Protecting Your Investment with Spray Solution Conditioning

Conditioning Spray Solution Water to Protect Active Ingredient Efficacy

Many, if not most, pesticides and fertilizers maintain the highest solubility and availability when prepared in acidic pH solutions. Yet the water you use to fill your spray tank, either domestic water supply or well water, is probably well above 7.0 pH and quite alkaline. This is especially the case when using domestic water supplies as the pH climbs quite high throughout the summer months due to increased treatment levels of chlorine to keep microbial levels in check. It has been noted that a pH of 9 and above was detected from many municipal sources throughout the U.S. Even if your water supply has a pH within the acceptable range, the materials you add to your tank may also dramatically impact the pH of your spray solution. High pH levels are problematic because hydrolysis can occur with certain pesticides, rendering them ineffective (See Table 1). This happens when chemical reactions begin to take place with many pesticides once the pH moves above 7.0. The result of these reactions can negatively affect the effectiveness of the active ingredient.
 

Table 1: Spray Solutions pH Effects on Pesticide Half-Life

In addition to pesticide activity, there are some compelling examples of the impact of pH spray solution on nutrient availability. Generally, spray solutions in the 4-7 range maintain the greatest availability of nutrients for uptake by plants. Not only does an acidic spray solution show an increase in nutrient uptake by the plant, but some studies show an increase in nutrient utilization as a result of lowering the internal plant tissue pH. An increase in iron utilization was demonstrated in studies in which citric acid or sulfuric acid alone (no nutrients) was applied to the plant.

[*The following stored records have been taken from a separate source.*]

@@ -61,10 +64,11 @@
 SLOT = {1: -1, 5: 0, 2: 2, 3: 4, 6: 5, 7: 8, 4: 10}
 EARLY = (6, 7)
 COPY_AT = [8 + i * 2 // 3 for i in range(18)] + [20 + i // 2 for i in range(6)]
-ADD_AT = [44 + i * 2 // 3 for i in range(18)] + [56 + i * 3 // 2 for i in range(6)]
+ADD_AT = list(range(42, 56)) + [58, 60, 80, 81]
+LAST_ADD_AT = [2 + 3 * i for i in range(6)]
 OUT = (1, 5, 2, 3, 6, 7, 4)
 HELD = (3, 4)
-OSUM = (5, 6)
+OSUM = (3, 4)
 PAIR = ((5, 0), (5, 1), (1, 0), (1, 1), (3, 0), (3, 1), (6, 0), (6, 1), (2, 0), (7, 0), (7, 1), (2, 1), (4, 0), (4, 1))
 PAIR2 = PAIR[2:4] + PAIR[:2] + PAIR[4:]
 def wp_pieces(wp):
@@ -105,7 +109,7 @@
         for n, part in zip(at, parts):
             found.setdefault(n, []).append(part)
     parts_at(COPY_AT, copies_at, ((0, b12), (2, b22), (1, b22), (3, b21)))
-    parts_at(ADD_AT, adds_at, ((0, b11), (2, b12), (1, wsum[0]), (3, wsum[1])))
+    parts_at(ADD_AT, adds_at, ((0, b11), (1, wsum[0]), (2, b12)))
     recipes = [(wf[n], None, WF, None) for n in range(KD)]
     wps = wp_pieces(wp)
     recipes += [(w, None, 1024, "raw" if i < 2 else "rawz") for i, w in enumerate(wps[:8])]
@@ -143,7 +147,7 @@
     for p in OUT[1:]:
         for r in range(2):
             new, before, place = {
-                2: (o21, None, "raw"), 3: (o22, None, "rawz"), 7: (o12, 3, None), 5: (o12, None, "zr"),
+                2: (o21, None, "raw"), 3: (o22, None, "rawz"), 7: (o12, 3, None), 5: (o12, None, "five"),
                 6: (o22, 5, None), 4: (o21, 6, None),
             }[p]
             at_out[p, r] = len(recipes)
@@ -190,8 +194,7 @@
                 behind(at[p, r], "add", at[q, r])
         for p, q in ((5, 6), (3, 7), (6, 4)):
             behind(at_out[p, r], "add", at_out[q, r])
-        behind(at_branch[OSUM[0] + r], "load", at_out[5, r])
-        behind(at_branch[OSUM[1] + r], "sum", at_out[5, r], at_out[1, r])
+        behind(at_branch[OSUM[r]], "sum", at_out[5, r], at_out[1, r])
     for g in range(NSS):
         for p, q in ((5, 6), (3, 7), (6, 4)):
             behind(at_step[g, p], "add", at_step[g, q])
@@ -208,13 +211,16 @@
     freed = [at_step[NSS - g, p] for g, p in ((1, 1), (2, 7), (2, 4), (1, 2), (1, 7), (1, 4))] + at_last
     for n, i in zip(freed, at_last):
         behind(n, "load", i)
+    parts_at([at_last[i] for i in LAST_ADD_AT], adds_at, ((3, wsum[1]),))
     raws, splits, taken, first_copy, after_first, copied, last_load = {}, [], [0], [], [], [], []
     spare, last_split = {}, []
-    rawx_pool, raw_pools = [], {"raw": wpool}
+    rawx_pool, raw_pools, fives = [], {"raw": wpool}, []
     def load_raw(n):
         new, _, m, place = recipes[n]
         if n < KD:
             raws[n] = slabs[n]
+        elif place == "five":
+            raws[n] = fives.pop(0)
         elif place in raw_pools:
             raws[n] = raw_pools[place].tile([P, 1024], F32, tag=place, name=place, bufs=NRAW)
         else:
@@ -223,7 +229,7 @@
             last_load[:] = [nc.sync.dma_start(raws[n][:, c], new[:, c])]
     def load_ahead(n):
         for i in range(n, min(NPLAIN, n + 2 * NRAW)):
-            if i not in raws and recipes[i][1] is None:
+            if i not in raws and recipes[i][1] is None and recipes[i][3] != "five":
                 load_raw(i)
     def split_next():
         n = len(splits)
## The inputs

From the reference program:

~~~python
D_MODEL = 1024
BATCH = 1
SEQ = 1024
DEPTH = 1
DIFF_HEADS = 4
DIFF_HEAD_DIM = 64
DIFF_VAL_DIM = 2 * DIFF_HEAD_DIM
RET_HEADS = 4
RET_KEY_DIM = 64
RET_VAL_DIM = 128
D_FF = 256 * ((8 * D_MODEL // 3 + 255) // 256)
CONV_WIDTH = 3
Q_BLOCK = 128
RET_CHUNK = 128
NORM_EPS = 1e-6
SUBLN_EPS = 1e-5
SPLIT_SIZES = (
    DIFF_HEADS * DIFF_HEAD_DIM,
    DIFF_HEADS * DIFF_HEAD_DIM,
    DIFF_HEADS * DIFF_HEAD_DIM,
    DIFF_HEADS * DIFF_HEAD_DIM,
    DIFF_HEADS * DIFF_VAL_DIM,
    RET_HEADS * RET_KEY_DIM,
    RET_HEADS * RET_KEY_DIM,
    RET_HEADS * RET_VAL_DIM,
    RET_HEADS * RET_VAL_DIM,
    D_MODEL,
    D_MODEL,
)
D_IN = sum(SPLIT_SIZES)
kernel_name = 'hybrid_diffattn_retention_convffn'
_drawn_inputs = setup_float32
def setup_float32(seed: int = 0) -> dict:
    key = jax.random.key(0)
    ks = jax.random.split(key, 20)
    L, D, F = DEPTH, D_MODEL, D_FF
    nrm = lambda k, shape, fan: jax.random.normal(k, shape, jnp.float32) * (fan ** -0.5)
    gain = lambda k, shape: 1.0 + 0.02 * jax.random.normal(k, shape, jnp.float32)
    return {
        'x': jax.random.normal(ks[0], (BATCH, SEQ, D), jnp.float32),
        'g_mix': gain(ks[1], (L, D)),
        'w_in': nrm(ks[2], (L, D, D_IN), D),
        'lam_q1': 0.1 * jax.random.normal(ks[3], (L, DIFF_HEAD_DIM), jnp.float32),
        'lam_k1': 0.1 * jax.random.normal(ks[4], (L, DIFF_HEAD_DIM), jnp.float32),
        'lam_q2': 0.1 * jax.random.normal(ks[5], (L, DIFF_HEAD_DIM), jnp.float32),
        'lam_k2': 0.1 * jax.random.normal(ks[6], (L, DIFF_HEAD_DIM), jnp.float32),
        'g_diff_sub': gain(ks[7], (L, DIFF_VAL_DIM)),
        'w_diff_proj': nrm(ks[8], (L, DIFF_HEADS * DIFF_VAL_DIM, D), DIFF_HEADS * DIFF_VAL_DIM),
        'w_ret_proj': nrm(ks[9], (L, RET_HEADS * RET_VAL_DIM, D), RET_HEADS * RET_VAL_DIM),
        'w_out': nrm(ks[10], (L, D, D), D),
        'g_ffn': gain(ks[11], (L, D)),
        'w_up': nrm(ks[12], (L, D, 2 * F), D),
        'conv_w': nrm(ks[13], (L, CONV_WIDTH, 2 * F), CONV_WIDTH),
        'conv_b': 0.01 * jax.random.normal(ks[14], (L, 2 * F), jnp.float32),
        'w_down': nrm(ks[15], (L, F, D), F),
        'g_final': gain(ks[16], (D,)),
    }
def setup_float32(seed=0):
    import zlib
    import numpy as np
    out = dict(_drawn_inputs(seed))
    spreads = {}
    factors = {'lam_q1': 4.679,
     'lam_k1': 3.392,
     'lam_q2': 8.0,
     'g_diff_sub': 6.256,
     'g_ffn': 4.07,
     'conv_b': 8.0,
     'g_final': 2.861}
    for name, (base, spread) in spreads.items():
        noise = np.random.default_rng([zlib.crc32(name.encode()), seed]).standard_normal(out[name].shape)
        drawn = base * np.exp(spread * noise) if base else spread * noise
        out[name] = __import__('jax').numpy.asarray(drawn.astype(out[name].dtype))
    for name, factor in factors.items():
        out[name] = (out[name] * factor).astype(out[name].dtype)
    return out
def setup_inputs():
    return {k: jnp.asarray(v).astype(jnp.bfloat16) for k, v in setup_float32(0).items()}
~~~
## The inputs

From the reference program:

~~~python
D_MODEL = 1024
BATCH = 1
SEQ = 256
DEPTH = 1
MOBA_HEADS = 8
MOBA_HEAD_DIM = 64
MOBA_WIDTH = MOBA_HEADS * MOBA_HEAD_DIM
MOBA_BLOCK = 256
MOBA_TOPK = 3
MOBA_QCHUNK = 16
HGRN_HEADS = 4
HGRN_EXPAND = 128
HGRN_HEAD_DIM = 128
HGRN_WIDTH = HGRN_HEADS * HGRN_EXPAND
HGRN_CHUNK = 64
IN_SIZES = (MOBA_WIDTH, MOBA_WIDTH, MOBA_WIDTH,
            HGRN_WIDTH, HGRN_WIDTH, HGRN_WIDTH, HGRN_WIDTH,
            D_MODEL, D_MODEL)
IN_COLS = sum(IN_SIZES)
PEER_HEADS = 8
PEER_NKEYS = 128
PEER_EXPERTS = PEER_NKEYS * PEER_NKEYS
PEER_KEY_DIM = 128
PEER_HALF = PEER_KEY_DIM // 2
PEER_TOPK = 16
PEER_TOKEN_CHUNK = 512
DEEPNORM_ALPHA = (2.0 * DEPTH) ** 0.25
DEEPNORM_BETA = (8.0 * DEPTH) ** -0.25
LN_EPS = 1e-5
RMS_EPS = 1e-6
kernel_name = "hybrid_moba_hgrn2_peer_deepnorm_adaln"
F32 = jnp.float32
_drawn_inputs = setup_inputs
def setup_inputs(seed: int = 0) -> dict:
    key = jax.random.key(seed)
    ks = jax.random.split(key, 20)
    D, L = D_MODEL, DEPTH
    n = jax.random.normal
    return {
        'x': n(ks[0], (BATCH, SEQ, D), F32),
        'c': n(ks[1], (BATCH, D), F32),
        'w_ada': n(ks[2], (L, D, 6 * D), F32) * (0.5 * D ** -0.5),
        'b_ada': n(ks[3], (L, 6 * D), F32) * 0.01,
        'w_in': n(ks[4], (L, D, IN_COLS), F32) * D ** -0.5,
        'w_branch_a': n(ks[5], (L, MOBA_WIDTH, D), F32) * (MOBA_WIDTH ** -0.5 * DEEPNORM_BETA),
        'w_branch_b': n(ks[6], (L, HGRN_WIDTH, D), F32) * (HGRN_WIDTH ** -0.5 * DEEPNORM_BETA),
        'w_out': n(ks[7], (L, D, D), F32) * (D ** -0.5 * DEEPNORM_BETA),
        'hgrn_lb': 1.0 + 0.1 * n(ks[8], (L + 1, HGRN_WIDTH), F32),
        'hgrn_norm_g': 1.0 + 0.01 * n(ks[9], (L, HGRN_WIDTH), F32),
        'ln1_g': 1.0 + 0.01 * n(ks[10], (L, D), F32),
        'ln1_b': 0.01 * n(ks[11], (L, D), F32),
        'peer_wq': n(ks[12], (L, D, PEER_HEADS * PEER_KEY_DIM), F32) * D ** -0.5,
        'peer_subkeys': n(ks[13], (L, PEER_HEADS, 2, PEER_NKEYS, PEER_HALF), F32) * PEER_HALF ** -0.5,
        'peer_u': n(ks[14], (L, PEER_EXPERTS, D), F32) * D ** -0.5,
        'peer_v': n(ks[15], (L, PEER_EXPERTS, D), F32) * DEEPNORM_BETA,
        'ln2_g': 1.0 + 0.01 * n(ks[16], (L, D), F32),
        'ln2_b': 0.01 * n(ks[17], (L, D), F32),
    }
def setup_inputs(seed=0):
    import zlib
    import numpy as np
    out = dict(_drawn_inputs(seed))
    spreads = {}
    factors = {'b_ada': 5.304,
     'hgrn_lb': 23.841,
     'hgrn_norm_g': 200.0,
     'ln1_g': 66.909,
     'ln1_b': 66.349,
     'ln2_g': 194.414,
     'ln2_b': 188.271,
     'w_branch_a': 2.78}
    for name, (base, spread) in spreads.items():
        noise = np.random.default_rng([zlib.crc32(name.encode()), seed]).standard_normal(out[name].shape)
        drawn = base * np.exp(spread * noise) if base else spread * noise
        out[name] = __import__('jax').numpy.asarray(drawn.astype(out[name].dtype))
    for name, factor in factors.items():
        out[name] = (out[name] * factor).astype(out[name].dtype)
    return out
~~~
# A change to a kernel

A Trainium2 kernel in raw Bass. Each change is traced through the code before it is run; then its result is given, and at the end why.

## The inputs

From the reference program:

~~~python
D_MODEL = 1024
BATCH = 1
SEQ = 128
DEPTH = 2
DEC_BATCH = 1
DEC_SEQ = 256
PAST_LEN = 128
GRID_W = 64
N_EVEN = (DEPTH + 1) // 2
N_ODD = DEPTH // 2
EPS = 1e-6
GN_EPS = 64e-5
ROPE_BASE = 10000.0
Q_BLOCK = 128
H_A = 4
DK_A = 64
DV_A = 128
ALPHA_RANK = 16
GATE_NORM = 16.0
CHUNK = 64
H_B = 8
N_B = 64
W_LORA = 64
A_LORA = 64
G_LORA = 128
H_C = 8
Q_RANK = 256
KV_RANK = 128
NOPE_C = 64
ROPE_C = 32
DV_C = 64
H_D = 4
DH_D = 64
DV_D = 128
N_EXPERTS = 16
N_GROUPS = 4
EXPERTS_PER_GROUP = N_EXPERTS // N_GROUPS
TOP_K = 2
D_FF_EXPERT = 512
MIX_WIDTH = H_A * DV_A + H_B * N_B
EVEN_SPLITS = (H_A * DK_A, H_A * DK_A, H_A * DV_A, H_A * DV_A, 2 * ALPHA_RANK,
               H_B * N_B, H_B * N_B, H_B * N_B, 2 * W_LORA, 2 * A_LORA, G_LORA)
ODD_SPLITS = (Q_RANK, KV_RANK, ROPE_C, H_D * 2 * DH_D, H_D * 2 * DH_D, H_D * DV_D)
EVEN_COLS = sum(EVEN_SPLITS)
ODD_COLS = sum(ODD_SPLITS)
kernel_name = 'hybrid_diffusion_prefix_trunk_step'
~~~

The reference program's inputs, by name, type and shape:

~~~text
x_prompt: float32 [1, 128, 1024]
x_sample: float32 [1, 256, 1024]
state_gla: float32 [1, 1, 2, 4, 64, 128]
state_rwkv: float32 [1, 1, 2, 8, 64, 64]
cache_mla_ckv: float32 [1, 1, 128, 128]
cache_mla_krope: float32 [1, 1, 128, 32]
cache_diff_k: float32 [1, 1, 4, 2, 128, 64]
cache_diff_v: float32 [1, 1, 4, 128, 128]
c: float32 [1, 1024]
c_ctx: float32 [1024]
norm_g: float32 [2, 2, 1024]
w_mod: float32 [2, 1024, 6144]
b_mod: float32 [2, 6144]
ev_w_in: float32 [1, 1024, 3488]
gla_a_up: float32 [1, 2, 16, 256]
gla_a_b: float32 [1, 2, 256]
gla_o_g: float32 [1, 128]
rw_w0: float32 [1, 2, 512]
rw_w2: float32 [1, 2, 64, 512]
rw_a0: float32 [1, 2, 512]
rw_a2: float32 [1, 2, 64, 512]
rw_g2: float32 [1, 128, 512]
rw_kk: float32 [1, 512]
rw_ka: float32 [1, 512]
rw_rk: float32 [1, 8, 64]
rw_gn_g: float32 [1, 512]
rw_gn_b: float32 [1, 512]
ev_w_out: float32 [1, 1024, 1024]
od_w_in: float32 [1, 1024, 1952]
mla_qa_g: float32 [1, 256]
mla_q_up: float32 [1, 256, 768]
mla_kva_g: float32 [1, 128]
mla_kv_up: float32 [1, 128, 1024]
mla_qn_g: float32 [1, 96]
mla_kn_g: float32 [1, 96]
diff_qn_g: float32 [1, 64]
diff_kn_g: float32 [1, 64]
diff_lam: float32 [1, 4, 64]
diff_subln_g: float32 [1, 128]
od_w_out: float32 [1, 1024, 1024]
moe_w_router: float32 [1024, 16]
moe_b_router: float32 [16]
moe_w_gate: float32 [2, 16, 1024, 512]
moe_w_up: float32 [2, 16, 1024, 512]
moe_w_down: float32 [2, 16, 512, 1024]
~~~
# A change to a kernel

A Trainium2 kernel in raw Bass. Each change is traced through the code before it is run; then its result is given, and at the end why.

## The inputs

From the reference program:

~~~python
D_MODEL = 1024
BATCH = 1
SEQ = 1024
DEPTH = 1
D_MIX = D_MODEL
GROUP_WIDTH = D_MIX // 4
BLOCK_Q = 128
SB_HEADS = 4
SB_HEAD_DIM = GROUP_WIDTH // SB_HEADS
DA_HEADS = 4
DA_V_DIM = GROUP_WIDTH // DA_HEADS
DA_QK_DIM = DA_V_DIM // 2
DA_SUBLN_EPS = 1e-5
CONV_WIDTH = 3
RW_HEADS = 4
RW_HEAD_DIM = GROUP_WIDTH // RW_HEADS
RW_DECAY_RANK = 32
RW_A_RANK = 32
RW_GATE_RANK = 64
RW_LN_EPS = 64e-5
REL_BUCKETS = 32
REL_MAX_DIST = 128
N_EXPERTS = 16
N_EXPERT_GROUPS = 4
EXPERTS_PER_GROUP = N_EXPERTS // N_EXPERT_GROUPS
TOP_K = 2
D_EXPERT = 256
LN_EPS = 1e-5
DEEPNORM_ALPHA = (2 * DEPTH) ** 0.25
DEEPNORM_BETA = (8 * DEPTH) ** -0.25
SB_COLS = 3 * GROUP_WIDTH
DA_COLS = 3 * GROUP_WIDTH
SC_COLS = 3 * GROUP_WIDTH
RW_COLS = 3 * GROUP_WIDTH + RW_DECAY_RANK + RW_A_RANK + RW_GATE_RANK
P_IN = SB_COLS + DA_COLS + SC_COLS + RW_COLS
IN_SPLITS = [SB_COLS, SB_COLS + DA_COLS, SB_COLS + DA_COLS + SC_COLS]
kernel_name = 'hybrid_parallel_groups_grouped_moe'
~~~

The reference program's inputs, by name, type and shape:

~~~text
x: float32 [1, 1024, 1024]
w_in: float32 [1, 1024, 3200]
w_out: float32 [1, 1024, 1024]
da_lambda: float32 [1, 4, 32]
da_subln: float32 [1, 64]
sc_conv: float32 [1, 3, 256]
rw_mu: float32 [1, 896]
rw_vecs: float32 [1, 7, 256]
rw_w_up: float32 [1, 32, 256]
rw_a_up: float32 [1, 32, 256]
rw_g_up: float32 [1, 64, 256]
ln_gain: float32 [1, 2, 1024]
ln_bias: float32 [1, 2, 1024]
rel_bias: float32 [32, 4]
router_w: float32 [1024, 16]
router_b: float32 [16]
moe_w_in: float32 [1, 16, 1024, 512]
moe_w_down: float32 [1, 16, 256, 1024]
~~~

Adjusting Spray Solution pH

So, what is the best way to check and adjust the pH of your spray solution? The first step is to use a good quality portable pH meter and do an initial test of the water going into the spray tank. If the pH is out of range (above 7.0) then add a spray solution acidifier/buffer. There are numerous good quality spray solution acidifying buffers on the market that will adjust the pH downward and hold it there as other materials are added. Follow the directions on the label of the acidifier/buffer to properly adjust your spray solution. Once your solution is in the proper range, begin adding the materials that you plan to apply.

Always follow the proper mixing order, especially when you have materials of differing formulation types. A good way to remember the mixing order is to follow the ‘W-A-L-E’ approach. Fill the spray tank half full of water and get the agitation going until the water in the tank is rolling. Test and adjust, if necessary, the pH.

Now begin the W-A-L-E sequence:

1. (W) Add wettable powders and water dispersible granules first.
    
2. (A) Agitate until the W’s are uniformly dispersed, meanwhile adding water until the tank is 90% full.
    
3. (L) Add flowable liquids.
    
4. (E) Emulsifiable concentrates go in last.
    
5. You can now add any liquids (true solutions) such as liquid fertilizers and surfactants.

Now, top off the tank, continue agitation, and ensure the pesticides are properly mixed. Check the pH one last time and adjust as necessary. This will ensure the maximum longevity in response. It is better to mix liquids with liquids or wettable powders with wettable powders, rather than a liquid with a wettable powder. Small quantities of wettable powders often mix easier if the slurry is made first.
 

W.

1. Add wettable powders and water dispersible granules first.

A.

2. Agitate until the W’s are uniformly dispersed, adding water until the tank is 90% full.

L.

3. Add flowable liquids.

E.

4. Emulsifiable concentrates go in last.

You can now add any liquids (true solutions) such as liquid fertilizers and surfactants.

Conclusion

A lot of work needs to be done to determine the extent of the effects of spray solution pH on many fungicides, herbicides, and fertilizers available in the marketplace. We are learning new things as the data becomes available.

For example, recent field research out of Purdue has indicated that water pH does not have as dramatic of an effect on fungicide efficacy as what has been seen historically with insecticides. Whether the spray solution pH was acidic (pH 5.0), neutral (pH 7.0), or alkaline (pH 9.0), there was no documented loss in efficacy when the active ingredients metconazole, thiophanate-methyl, and iprodione were used to control dollar spot on a creeping bentgrass putting green.

Moreover, there are only a few pesticides that actually perform better at a higher spray solution pH. Sulfonylurea urea herbicides are a good example. As the pH becomes more acidic, the stability of these materials decrease. In the case of tank mixing sulfonylurea urea herbicides, a spray solution pH of 7 allows for stability of the sulfonylureas, yet allows adding materials that must avoid alkaline conditions. To be sure as to the pH that a pesticide requires, always refer to the label.

Still, there is plenty of evidence that monitoring and adjusting your spray solution pH when necessary can provide the opportunity to get much more out of your investment. One way to begin assessing the impact of correcting spray solution pH is by recording pH in a notebook along with the longevity and degree of performance you get from the corresponding application. In the end, you may find that a minor investment in time could result in substantial performance increases in your spray programs.